= Sigmundur Gudmundsson =

Icelandic-Swedish mathematician (born 1960)

Sigmundur Gudmundsson (/is/; born 1960) is an Icelandic-Swedish mathematician working at Lund University in the fields of differential geometry and global analysis. He is mainly interested in the geometric aspects of harmonic maps and their derivatives, such as harmonic morphisms and p-harmonic functions. His work is partially devoted to the existence theory of complex-valued harmonic morphisms and p-harmonic functions from Riemannian homogeneous spaces of various types, such as symmetric spaces and semisimple, solvable and nilpotent Lie groups.

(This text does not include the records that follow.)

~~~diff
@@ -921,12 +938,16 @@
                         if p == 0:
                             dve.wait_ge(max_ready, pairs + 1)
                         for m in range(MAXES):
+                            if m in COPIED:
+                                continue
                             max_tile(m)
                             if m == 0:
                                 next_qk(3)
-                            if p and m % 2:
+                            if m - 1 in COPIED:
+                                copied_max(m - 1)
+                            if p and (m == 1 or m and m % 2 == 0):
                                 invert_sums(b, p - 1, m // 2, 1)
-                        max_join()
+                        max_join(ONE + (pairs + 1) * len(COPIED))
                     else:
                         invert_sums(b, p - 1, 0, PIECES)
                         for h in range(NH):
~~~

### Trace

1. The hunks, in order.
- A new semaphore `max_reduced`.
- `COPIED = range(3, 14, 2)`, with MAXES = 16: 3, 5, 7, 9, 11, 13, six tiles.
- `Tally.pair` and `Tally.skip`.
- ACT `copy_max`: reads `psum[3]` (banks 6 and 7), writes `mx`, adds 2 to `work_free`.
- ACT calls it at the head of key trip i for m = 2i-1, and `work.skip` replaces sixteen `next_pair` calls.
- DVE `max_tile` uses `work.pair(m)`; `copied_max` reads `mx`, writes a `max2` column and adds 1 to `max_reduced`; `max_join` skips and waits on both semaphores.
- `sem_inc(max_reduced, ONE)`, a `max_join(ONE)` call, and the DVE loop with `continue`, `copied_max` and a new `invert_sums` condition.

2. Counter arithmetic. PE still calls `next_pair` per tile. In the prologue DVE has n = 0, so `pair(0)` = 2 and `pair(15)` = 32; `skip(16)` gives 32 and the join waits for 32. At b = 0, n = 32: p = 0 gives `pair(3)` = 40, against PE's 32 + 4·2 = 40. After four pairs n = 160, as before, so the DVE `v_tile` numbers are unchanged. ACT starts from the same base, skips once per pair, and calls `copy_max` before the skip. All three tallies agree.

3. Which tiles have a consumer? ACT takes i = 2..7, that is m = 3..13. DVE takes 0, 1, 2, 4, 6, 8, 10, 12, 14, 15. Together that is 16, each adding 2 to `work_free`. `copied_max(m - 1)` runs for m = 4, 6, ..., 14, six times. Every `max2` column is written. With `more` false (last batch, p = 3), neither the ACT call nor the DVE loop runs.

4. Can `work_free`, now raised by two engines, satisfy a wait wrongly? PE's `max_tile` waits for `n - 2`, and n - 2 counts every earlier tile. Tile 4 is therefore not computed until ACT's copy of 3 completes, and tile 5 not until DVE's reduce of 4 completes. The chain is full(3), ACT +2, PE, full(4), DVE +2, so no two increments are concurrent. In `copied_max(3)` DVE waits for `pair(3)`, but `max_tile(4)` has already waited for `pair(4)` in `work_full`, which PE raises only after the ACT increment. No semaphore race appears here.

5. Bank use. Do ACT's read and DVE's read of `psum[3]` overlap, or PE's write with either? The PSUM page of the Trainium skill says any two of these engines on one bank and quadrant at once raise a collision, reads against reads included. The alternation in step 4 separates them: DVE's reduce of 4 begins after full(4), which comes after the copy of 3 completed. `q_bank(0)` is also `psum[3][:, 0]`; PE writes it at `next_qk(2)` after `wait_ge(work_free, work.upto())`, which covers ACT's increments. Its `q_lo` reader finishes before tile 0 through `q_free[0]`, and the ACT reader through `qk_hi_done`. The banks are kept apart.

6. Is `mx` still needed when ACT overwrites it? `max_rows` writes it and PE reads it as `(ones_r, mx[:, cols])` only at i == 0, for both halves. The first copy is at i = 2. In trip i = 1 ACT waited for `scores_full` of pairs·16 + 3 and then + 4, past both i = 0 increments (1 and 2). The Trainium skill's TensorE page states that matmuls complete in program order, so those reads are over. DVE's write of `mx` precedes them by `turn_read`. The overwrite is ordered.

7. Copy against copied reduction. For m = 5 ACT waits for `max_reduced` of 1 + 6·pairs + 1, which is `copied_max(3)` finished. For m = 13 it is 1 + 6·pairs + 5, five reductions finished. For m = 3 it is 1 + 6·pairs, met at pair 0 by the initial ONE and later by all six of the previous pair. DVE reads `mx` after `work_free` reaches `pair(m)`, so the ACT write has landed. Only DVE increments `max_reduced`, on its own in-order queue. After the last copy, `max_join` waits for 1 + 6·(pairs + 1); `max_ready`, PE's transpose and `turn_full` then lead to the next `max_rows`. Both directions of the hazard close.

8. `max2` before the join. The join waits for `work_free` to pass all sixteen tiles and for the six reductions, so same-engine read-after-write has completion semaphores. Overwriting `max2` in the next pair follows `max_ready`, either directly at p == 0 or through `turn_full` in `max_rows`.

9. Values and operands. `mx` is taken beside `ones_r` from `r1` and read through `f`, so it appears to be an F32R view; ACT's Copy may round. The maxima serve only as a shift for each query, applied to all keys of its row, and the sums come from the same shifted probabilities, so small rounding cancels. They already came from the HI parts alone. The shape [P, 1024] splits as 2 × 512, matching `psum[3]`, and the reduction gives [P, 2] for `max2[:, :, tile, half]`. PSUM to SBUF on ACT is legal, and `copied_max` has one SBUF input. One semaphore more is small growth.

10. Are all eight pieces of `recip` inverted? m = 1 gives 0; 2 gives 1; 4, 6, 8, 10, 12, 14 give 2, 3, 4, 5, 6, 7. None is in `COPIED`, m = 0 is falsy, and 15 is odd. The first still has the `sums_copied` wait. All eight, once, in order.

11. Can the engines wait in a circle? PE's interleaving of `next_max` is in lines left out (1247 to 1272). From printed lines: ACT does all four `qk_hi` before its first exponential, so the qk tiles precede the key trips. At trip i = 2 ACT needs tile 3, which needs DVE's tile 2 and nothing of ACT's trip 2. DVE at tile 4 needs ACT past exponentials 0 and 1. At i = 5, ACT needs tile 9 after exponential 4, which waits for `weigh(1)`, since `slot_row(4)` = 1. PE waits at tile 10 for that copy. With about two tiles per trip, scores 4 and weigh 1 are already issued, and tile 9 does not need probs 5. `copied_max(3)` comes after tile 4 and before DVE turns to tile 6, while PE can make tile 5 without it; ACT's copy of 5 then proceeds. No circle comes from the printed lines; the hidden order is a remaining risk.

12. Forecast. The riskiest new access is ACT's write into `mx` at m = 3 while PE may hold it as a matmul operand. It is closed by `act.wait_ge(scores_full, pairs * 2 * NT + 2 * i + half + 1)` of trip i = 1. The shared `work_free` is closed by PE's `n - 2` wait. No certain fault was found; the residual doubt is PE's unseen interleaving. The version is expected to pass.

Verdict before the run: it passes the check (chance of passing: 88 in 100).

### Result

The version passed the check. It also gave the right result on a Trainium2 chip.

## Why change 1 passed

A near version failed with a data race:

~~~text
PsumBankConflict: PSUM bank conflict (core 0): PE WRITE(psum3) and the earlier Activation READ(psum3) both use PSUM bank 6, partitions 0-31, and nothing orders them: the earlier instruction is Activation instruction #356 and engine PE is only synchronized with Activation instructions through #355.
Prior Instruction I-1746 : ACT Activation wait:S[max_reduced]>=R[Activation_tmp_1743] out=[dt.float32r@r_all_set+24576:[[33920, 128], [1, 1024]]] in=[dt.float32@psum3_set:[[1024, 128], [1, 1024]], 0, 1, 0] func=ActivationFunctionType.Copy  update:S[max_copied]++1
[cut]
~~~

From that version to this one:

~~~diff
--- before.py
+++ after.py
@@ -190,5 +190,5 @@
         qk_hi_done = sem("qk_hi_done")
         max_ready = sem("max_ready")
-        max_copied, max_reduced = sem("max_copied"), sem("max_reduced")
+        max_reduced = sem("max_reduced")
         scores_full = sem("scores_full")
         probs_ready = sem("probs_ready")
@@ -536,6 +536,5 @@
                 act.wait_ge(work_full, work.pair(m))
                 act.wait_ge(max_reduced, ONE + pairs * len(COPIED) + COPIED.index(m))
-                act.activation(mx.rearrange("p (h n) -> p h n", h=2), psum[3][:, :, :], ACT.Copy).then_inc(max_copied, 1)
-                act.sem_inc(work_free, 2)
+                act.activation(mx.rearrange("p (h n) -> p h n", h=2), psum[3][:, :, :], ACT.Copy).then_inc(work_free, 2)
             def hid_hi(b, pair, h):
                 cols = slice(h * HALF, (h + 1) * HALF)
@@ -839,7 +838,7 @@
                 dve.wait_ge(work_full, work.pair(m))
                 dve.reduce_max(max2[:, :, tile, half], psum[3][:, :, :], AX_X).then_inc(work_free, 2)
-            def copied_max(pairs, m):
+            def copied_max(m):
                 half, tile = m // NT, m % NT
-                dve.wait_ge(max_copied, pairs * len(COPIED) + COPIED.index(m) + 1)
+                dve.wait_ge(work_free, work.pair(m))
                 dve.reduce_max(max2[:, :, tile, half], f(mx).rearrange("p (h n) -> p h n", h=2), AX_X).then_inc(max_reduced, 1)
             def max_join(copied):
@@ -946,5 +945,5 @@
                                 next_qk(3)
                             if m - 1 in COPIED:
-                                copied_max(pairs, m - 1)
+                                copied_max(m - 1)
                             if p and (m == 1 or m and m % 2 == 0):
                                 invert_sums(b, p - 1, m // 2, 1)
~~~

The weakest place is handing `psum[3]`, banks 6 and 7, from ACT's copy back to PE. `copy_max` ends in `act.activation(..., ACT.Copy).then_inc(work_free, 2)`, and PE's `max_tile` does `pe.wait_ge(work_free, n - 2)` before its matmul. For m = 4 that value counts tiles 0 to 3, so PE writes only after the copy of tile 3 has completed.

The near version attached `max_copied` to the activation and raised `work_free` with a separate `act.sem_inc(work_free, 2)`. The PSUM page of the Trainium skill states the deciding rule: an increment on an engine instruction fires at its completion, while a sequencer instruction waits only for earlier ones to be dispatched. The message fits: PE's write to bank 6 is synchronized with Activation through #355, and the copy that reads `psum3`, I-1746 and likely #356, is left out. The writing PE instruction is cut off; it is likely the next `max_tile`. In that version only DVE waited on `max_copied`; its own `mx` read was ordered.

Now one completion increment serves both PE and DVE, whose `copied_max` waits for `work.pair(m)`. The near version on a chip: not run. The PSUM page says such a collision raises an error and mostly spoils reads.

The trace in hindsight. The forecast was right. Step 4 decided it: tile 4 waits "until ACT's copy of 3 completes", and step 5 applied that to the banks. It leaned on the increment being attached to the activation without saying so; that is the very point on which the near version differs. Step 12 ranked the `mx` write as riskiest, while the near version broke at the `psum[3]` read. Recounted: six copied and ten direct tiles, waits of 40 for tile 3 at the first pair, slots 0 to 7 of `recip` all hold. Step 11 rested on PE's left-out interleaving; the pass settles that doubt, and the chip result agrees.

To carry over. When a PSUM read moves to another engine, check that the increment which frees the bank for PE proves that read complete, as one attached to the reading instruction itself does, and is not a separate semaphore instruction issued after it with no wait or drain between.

Gudmundsson earned his Ph.D. from the University of Leeds in 1992, under the supervision of John C. Wood.

Gudmundsson is the founder of the website Nordic-Math-Job advertising vacant academic positions in the Nordic university departments of Mathematics and Statistics. This started off in 1997 as a one-man show, but is now supported by the mathematical societies in the Nordic countries and the National Committee for Mathematics of
The Royal Swedish Academy of Sciences.

==Publications==
- An Introduction to Gaussian Geometry, Lund University (2025).
- An Introduction to Riemannian Geometry, Lund University (2025).